As a psychotherapist who works with other Mad individuals in an L.A. county facility, it seems to me that the wider Mad community is not always aware of the diversity that exists within. While I am grateful for every person who has survived in spite of the limits of therapeutic environments available to many, rich and poor; survivors seem to promote what has worked for them without consideration for what other Mad individuals are dealing with. Many of us who have survived may fail to see the privileges that we have that have enabled ourselves not to get sucked into the institutions. We may think our way of making it is the only way. We may take for granted what we have used to survive. And we may not always learn the diversity lessons that we need in order to be there for our brethren.
Historically we are divided by DSM labels and social inequality and we may easily reinforce those divisions without knowing it. Some of us may consider ourselves members of a spiritual emergence narrative rather than a schizophrenic episode; many even argue that these are separate conditions requiring very different treatment. Others in recovery profess safety in a functioning bipolar community rather than among individuals who are genetically impaired with schizophrenia eugenics. Some want to divide up into individuals who hear voices verses those who are just delusional. And then there are the individuals who evade intrusion by coding up their words. And of course differences in heritage, class, gender and relation to historical trauma are likewise things that many survivors may not completely acknowledge. And still further, those who are wrapped up in the current debate in the Mad community over the use of medication run the risk of dividing us further without acknowledging the diversity of peoples experience and trauma.
The claim that I really object to is: this works for me, therefore it must be what everyone else needs.
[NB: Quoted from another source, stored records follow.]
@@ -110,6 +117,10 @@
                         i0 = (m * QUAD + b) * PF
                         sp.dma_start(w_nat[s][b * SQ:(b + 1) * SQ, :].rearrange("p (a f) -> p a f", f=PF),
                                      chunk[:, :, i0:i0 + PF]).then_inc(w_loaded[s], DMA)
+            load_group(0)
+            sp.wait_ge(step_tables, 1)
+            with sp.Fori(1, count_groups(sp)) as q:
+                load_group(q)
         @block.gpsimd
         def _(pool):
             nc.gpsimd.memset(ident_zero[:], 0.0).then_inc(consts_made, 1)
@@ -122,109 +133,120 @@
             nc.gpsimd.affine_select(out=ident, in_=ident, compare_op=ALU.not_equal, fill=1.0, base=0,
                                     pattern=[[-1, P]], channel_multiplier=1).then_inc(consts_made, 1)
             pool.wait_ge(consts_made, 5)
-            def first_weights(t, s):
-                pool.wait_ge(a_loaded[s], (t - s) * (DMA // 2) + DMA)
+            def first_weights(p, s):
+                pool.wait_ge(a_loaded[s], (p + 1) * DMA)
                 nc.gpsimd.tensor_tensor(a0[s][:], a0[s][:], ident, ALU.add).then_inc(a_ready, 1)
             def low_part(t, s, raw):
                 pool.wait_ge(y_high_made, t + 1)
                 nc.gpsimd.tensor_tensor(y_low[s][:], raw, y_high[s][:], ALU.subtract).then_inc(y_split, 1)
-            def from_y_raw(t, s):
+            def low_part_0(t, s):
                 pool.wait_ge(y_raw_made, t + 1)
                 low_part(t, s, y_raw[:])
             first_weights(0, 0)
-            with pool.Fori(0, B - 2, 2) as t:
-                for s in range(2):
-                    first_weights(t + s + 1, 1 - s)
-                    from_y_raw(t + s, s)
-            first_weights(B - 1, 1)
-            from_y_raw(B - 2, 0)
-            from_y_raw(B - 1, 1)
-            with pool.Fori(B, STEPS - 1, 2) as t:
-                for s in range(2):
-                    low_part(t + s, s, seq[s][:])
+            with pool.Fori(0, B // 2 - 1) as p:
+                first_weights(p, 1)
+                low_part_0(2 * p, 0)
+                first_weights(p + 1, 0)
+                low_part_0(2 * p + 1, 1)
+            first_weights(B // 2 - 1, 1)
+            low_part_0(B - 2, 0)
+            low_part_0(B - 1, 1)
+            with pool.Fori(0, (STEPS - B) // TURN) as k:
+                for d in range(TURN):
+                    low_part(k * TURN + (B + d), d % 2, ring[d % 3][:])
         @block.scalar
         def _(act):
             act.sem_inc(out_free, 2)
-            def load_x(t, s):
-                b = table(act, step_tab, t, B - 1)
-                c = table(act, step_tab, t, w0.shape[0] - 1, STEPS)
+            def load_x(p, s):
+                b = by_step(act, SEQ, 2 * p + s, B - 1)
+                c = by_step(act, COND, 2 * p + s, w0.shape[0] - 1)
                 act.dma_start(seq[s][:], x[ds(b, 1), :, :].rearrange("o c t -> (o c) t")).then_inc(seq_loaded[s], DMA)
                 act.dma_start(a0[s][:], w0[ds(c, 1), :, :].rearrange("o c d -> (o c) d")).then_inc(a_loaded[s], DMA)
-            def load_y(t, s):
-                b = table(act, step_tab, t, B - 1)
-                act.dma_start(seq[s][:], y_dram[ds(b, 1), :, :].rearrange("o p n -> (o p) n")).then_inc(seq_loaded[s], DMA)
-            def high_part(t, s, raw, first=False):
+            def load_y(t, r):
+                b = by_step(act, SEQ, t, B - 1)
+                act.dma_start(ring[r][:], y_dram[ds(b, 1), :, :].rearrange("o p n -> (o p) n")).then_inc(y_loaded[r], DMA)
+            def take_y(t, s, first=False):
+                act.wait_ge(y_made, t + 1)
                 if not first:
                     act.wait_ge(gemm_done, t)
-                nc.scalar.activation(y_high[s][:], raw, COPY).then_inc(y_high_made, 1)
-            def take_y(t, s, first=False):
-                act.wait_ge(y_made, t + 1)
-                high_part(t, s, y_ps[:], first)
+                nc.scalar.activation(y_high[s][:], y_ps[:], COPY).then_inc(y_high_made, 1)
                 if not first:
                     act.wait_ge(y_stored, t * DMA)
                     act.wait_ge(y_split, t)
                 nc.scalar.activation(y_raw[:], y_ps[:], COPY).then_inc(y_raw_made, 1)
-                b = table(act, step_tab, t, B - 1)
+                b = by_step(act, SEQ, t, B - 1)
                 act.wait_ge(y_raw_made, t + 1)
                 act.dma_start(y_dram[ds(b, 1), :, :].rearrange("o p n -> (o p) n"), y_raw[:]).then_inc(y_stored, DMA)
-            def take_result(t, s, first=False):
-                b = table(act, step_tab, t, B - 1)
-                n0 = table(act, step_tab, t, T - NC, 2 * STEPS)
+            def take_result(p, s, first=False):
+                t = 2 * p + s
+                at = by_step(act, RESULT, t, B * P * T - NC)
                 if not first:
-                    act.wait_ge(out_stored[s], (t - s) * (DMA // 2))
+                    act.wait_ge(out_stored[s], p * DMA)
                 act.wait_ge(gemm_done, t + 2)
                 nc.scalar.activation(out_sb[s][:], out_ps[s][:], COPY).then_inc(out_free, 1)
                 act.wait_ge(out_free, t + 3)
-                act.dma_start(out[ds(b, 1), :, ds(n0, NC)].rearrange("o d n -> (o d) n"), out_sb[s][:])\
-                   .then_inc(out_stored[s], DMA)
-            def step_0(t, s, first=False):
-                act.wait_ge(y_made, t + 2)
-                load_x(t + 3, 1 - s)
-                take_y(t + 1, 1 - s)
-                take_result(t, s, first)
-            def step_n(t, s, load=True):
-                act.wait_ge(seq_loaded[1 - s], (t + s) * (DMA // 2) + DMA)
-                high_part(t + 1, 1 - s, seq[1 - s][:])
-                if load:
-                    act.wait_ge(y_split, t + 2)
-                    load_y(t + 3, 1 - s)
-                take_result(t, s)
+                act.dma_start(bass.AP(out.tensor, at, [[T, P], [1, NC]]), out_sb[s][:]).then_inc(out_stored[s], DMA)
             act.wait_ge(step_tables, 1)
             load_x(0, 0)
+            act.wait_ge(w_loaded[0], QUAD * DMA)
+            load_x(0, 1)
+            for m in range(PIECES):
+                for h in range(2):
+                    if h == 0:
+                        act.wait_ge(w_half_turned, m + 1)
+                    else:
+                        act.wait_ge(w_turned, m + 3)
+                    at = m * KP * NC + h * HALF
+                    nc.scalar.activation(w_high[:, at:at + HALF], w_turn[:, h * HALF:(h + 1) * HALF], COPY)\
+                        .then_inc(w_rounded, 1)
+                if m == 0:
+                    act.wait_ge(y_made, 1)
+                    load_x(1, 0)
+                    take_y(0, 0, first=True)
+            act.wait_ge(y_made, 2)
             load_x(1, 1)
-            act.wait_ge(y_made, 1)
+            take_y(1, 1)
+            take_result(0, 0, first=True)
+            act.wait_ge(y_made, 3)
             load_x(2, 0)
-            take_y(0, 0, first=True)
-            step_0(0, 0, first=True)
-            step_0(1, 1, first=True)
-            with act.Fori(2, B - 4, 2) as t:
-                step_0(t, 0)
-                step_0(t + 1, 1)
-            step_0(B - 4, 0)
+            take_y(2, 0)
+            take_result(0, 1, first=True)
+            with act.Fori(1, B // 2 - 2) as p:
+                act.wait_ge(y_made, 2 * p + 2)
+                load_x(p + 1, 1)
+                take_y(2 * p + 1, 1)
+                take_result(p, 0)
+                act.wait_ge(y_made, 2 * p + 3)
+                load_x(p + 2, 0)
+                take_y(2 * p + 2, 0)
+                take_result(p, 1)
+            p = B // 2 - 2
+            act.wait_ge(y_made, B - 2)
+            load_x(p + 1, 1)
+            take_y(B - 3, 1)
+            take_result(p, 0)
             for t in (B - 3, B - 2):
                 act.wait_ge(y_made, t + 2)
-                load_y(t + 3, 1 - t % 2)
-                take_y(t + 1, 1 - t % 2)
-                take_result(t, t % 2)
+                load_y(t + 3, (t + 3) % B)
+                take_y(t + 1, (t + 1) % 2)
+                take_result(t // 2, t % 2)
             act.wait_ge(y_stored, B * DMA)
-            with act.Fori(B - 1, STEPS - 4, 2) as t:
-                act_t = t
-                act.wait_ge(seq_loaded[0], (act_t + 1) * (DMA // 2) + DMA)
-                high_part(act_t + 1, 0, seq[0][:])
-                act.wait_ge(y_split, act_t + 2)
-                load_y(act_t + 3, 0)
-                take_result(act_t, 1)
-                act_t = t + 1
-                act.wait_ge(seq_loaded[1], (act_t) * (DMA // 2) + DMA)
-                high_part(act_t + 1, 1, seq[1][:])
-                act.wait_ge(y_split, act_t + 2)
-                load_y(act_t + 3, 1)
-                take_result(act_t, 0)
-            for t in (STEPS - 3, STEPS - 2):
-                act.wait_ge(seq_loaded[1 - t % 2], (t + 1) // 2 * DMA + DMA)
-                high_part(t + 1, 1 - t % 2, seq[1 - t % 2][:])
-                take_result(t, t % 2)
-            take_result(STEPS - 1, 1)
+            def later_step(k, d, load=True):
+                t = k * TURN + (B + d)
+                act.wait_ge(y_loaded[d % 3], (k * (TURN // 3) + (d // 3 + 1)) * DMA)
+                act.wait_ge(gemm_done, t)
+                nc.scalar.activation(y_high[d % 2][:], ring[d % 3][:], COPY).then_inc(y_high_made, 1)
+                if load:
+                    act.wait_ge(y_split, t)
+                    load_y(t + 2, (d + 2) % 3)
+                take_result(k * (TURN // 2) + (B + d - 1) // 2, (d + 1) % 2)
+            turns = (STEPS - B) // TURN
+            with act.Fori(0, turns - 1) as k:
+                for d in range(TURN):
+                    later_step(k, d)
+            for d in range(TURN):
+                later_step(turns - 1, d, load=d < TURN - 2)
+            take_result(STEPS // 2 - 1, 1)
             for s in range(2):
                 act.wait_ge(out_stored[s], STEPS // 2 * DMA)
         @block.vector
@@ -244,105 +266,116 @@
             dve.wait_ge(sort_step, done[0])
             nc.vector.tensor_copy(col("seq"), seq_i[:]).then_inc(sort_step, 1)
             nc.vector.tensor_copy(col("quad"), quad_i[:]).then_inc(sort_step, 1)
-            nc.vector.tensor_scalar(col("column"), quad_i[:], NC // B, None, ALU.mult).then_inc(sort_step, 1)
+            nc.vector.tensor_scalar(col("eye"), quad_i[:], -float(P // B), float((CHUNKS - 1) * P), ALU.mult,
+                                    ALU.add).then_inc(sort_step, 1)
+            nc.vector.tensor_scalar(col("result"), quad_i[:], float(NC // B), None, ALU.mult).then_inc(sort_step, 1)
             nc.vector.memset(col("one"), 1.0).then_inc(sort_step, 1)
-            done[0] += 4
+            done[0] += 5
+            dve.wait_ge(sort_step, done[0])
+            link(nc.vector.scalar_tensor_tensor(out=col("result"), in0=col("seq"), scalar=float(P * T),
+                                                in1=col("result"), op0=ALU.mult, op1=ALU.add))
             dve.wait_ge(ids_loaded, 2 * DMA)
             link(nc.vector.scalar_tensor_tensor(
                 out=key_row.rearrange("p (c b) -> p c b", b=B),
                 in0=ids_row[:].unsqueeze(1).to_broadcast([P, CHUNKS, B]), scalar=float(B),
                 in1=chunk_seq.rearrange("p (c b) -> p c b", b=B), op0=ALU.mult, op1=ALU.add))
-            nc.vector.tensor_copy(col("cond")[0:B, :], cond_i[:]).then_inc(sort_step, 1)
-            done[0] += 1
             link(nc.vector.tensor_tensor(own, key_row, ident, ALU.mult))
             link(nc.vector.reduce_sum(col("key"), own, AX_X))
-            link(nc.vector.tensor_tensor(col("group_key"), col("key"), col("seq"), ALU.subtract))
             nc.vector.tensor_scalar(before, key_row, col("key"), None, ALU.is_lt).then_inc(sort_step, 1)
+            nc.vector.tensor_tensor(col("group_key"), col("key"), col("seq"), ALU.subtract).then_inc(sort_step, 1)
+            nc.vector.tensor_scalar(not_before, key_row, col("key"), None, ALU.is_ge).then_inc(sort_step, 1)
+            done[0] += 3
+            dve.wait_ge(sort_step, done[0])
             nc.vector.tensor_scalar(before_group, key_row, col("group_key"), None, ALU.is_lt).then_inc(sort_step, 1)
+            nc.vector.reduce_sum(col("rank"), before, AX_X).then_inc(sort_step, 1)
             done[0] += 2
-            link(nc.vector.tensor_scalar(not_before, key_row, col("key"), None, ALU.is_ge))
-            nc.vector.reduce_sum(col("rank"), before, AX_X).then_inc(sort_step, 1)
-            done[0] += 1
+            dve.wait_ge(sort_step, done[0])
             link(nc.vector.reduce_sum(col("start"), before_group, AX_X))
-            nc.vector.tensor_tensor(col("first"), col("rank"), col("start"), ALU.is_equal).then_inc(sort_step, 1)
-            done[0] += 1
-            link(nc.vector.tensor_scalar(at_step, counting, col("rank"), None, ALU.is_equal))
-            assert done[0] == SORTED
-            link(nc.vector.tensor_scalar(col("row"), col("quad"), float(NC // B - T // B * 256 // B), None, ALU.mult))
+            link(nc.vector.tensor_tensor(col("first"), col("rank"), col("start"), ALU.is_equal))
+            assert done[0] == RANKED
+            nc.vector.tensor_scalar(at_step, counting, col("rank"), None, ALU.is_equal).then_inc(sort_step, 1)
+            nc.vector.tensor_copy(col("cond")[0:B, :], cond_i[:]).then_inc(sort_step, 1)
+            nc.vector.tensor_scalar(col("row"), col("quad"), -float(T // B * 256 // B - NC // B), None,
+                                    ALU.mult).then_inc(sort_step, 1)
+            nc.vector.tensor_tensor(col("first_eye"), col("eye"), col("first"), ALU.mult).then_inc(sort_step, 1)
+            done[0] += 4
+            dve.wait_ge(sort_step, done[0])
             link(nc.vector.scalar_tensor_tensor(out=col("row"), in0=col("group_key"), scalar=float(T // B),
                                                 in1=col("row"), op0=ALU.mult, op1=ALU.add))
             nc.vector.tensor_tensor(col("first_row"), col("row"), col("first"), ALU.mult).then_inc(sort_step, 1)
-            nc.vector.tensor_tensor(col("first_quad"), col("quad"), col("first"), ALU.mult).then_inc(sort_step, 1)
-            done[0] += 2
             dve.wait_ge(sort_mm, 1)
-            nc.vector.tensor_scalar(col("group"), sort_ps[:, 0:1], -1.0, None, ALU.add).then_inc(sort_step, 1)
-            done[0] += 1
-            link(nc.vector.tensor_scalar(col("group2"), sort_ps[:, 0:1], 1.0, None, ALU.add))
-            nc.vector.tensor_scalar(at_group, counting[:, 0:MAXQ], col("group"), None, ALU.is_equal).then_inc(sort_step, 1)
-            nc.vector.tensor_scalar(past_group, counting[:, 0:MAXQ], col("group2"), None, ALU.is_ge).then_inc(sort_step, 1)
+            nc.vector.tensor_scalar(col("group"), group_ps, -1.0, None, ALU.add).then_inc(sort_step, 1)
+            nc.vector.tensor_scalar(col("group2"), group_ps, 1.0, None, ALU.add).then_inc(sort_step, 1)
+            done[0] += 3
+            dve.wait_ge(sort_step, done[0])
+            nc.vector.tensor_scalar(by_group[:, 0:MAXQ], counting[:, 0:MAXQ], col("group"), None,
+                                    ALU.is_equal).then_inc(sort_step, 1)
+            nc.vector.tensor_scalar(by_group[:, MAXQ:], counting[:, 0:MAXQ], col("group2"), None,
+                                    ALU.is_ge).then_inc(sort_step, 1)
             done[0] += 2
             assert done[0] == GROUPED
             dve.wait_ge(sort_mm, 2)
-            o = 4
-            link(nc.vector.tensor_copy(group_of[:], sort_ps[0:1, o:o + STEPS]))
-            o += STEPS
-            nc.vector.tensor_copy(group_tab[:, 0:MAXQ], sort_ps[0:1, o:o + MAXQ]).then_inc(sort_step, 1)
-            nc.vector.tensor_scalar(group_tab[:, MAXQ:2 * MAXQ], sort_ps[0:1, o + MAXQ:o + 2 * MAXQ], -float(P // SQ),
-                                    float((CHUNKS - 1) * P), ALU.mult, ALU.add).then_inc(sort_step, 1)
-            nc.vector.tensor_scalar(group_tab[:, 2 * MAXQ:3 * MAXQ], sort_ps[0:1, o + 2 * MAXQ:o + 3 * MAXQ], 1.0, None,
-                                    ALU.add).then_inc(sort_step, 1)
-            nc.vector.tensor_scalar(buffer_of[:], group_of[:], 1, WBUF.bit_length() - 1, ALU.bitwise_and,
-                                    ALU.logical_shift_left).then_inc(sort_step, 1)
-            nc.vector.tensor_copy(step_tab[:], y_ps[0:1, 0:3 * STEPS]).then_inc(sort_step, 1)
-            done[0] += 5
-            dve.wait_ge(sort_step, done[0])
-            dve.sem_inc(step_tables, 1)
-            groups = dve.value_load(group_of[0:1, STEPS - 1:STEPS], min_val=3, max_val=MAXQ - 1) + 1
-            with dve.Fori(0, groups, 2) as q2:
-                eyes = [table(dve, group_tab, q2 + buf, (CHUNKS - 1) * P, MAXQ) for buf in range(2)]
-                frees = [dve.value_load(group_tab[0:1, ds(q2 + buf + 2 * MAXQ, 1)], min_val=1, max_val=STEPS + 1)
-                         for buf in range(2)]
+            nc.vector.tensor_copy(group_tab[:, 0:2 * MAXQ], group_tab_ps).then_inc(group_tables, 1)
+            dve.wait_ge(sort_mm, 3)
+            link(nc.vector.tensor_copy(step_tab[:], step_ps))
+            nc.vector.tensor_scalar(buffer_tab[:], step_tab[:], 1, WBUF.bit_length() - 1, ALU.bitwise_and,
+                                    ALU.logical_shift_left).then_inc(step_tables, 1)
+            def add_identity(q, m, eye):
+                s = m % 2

Demands for Inclusion in the Movement:
Having gone from one day being a mental health worker who risked everything for social justice to being treated with the worst of what a state hospital has to offer; and, then, to return to a career in which I had to thrive with (instead of for) partners as a licensed professional, I experience the social order in the local survivor movement to be cutthroat. The demands for inclusion make many in it seem intolerant. From my vantage point, to really become promoted in the survivor community, you have to be off your medication, able to afford the conference circuit, able to volunteer, bearing of a prestigious university experience, or open to using stigmatic discernment in terms of who you do and so not associate with. When I interact with both the “chronically normal” and survivor communities, it is easy to feel invisible and irrelevant.
I have to admit that I was given fair warning when I heard local African American people say, “The thing about the recovery movement is that it is clearly a white movement.” Still, amid the very repressed individuals I work with, I have promoted recovery and inclusion with success. I have pointed individuals in the direction of the survivor community and then bound like a puppy into its arms only to face dominance. To my relief, some of the people I have helped may have fared better than me, but I also can say that I understand why a large concentration of brilliant people do not want to change what they are doing and embrace the rank of the movement. Perhaps because I make money off my own brethren: that would be an argument for exclusion that I could respect. But wellness leaders in LA County also make sustainable income as well.
Fitting in with the Misfits:
To be fair to local movement leaders, not fitting into community is something I have a lot of experience with. It has been easy for me to sniff out familiar things that have alienated me in the past, go flat and withdraw. Although in my group work with “psychosis” I teach Mad people that social skills are extremely important to counteract our retaliating and reacting to our Mad experiences, I still do not always use them. I still am known to get off popping in some ghetto references amid stodgy and insulated contexts. Walking like an Egyptian in Rome is a hard habit to rid myself of. No doubt this is one of the times when I need to take my own advice, but when I see mad people in a group setting feeling and acting alienated, I can and do relate to them. Maybe being excluded is part of what make me who I am and it is very easy to go back there. Maybe I just need to accept those feelings and persist.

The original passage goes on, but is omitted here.